As it has criss-crossed the world in search of ever-cheaper places to manufacture its clothing, the stories of worker abuses that have followed remain depressingly similar: Violence, brutally long hours, dangerous conditions, and pay that amounts to poverty wages continue to surface.

Last year, at one Indian factory supplying a number of well-known brands, workers said they were viciously beaten for daring to join a union. Earlier this year researchers for an aid group found that garment workers in Bangladesh and Vietnam making clothes for big international labels were paid so little they couldn’t adequately feed themselves. A new report found that female garment workers in Vietnam face “systemic” sexual harassment and violence at work.

These are just some of the recent examples. In 2013, the industry became a global symbol of worker exploitation when the Rana Plaza factory complex collapsed on the outskirts of Dhaka in Bangladesh, killing around 1,134 people and ranking as one of the worst industrial disasters in history.
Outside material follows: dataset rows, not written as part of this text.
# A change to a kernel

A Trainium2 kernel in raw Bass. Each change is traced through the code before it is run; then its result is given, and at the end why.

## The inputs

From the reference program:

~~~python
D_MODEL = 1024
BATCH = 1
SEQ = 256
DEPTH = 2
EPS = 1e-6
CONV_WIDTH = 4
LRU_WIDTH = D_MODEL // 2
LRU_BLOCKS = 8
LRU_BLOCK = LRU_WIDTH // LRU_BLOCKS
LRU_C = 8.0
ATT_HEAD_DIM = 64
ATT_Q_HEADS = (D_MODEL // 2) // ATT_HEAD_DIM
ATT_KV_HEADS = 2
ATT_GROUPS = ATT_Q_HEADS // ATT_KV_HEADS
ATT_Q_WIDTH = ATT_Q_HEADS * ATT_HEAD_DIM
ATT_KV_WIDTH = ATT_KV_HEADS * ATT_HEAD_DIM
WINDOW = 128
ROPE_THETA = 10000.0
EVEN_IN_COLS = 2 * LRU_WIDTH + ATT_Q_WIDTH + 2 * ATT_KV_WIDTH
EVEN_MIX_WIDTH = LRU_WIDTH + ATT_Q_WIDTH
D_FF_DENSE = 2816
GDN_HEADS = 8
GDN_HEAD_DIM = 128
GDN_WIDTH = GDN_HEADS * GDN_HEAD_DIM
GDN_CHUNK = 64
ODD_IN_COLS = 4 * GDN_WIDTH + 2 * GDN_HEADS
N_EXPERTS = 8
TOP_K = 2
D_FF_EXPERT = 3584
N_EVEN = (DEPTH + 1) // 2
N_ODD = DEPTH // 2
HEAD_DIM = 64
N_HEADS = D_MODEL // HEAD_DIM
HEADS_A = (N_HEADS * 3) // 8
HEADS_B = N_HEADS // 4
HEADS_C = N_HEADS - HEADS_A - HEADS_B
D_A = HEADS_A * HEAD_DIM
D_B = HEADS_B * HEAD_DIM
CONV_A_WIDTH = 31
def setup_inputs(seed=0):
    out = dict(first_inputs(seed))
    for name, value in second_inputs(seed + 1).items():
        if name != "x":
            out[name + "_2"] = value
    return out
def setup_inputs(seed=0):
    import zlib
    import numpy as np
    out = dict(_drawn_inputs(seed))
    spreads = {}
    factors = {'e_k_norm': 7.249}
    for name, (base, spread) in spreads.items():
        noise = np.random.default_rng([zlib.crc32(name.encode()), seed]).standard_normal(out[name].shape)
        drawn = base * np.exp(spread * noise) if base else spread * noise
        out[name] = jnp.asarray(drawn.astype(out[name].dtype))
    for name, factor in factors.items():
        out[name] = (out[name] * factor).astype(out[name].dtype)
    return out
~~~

FILE - In this April 25, 2013, file photo, Bangladeshi people gather as rescuers look for survivors and victims at the site of a building that collapsed a day earlier, in Savar, near Dhaka, Bangladesh. A Bangladesh court on Monday, July 18, 2016, indicted 41 people for murder in the 2013 deaths of more than 1,100 people in the collapse of a building that housed five garment factories outside the capital. (AP Photo/A.M.Ahad, File)
The massive and deadly factory collapse at Rana Plaza.
Image: AP Photo/A.M.Ahad

Just over two decades ago, a small collection of workers’ rights groups, trade unions, British retailers, and others joined together to take action on the poor pay and labor conditions that countless workers in global supply chains endure. The organization they ultimately formed, the Ethical Trading Initiative (ETI), has since founded programs in countries around the world, partnered with other advocacy groups, and elicited commitments from brands large and small—including some of the world’s biggest fashion labels—to try to improve workers’ lives.

But while it has done a lot of good, it hasn’t been able to eradicate the problems that led to its creation. “Last year was our 20th anniversary, and in many ways, we haven’t seen the kind of progress that we’d like to see,” says Martin Buttle, ETI’s strategic lead on general merchandise and business models. “We’ve seen the same stories and same kind of problems reoccur in various different sourcing countries since when we started working in this field.”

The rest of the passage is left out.